_Exercise requirements_
Write out again, exactly, the lines below starting at the one with "### What were the times without the change?" and ending at the one with "Change in run time: +0.38%.".

Source records Block Start

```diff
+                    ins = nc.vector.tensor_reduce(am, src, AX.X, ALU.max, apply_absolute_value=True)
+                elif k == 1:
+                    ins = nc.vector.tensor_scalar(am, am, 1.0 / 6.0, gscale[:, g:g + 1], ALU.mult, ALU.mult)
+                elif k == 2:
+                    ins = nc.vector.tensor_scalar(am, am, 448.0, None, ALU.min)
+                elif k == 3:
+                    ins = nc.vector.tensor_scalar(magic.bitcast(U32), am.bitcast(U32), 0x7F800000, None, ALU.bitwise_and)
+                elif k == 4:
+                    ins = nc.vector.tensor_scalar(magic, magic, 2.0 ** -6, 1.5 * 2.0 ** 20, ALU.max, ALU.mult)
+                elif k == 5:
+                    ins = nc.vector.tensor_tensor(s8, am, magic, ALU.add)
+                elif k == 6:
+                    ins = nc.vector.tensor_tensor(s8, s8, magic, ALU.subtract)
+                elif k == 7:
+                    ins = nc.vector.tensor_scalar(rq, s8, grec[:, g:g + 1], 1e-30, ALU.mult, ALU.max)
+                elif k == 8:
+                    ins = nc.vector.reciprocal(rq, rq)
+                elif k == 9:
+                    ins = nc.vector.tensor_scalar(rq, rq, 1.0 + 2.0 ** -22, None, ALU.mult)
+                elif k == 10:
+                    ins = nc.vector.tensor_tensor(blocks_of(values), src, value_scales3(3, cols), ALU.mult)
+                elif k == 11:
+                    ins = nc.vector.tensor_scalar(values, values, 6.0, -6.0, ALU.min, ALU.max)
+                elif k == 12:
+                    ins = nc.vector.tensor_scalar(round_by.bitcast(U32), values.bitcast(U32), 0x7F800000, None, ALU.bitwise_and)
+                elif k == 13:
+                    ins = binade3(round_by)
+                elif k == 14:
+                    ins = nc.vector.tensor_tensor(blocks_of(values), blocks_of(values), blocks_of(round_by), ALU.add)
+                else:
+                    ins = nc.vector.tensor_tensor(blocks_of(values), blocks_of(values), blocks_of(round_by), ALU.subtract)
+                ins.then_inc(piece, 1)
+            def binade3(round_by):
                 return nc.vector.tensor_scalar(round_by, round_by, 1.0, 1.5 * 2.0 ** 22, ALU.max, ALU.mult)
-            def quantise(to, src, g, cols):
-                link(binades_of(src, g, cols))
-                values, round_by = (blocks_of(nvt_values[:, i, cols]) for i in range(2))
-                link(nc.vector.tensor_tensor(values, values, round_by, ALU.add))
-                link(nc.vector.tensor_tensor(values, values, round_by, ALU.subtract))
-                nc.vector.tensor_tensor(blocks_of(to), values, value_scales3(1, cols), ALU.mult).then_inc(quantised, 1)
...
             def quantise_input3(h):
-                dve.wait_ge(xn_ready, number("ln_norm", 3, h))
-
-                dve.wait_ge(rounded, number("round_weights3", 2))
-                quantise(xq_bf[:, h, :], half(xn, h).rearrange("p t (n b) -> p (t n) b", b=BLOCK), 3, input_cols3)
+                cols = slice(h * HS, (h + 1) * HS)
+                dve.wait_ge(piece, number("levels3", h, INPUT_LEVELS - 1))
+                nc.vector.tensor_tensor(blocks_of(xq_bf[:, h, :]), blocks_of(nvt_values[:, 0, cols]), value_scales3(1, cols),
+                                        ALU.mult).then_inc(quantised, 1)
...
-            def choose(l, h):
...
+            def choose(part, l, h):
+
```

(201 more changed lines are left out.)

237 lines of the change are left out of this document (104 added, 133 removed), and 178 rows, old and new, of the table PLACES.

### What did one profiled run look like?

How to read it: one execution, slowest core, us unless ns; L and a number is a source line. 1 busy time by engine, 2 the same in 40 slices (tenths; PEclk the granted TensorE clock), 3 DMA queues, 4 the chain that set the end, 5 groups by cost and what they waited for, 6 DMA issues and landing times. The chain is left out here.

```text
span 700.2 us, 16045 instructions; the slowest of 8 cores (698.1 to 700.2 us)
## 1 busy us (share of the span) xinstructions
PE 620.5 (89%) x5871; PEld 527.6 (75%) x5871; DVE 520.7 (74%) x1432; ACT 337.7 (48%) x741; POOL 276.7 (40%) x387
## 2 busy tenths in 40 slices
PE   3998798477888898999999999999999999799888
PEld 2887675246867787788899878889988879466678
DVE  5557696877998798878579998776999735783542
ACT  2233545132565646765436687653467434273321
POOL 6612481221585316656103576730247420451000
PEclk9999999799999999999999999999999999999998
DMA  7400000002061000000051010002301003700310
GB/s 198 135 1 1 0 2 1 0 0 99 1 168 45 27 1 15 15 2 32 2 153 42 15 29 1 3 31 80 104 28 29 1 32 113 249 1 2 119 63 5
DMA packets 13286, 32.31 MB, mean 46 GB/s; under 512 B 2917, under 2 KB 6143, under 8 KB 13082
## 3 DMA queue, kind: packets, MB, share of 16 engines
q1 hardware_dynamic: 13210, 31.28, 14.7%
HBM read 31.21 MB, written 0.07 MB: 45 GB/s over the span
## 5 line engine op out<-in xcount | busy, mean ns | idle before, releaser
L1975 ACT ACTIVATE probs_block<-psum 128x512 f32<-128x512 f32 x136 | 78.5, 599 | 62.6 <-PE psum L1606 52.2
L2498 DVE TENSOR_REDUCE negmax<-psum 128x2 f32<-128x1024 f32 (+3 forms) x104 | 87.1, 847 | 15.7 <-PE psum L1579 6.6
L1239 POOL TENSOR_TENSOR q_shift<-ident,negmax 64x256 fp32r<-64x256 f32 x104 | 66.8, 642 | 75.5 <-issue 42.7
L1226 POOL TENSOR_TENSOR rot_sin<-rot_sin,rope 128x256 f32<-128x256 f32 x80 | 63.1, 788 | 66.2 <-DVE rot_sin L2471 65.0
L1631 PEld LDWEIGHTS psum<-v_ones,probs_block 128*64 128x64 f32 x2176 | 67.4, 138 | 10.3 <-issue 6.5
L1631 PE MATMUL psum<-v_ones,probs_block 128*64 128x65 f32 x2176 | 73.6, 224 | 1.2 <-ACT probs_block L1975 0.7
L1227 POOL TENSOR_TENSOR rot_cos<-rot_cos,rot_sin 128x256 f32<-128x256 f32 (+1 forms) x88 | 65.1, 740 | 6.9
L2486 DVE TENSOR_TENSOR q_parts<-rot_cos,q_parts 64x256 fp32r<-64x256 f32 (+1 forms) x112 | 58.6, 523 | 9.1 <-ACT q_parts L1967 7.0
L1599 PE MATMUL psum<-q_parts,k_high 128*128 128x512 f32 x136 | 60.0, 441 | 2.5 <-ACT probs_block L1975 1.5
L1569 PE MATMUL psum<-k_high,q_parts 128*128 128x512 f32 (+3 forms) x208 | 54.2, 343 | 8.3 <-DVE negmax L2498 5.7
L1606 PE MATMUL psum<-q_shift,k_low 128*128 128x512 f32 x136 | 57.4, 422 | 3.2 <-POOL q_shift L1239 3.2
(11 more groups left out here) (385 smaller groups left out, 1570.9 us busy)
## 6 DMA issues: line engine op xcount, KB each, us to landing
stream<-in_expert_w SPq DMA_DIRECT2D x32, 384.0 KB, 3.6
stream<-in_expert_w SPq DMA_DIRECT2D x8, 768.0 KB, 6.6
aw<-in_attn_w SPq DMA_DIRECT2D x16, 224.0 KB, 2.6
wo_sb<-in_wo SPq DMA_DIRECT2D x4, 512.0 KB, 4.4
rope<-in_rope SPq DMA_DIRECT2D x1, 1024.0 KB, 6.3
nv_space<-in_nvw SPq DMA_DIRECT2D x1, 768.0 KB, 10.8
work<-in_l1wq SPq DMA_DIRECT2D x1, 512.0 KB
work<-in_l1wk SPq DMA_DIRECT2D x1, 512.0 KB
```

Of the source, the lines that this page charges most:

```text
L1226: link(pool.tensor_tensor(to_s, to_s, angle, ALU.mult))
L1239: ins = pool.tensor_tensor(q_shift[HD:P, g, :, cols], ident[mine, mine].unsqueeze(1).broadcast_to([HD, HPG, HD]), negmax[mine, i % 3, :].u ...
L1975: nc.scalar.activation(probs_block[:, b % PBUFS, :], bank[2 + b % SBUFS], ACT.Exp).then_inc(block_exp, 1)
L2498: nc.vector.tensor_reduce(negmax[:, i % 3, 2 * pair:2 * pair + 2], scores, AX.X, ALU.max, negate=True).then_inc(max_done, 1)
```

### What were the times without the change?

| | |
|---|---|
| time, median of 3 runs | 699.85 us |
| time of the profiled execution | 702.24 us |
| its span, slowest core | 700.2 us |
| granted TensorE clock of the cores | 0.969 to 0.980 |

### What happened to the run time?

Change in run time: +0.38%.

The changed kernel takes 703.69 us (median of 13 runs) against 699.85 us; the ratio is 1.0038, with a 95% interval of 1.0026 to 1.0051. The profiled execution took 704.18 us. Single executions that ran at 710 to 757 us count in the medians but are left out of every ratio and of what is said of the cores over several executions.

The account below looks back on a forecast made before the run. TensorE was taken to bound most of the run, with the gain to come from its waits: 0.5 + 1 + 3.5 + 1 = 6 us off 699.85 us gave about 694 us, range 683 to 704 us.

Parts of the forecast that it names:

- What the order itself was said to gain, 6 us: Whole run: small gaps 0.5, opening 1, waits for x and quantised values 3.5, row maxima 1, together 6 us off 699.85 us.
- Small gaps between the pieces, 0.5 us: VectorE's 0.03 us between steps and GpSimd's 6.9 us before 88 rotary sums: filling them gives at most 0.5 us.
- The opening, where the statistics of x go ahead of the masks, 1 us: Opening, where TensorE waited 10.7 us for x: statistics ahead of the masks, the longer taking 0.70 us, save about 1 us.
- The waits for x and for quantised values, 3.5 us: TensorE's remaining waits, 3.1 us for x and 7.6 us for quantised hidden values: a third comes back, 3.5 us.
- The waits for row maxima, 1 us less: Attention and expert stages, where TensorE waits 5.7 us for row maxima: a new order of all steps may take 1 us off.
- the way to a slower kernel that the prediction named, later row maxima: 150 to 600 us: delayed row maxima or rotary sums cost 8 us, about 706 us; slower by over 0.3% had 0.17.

Source records Block End

_Result_
### What were the times without the change?

| | |
|---|---|
| time, median of 3 runs | 699.85 us |
| time of the profiled execution | 702.24 us |
| its span, slowest core | 700.2 us |
| granted TensorE clock of the cores | 0.969 to 0.980 |

### What happened to the run time?

Change in run time: +0.38%.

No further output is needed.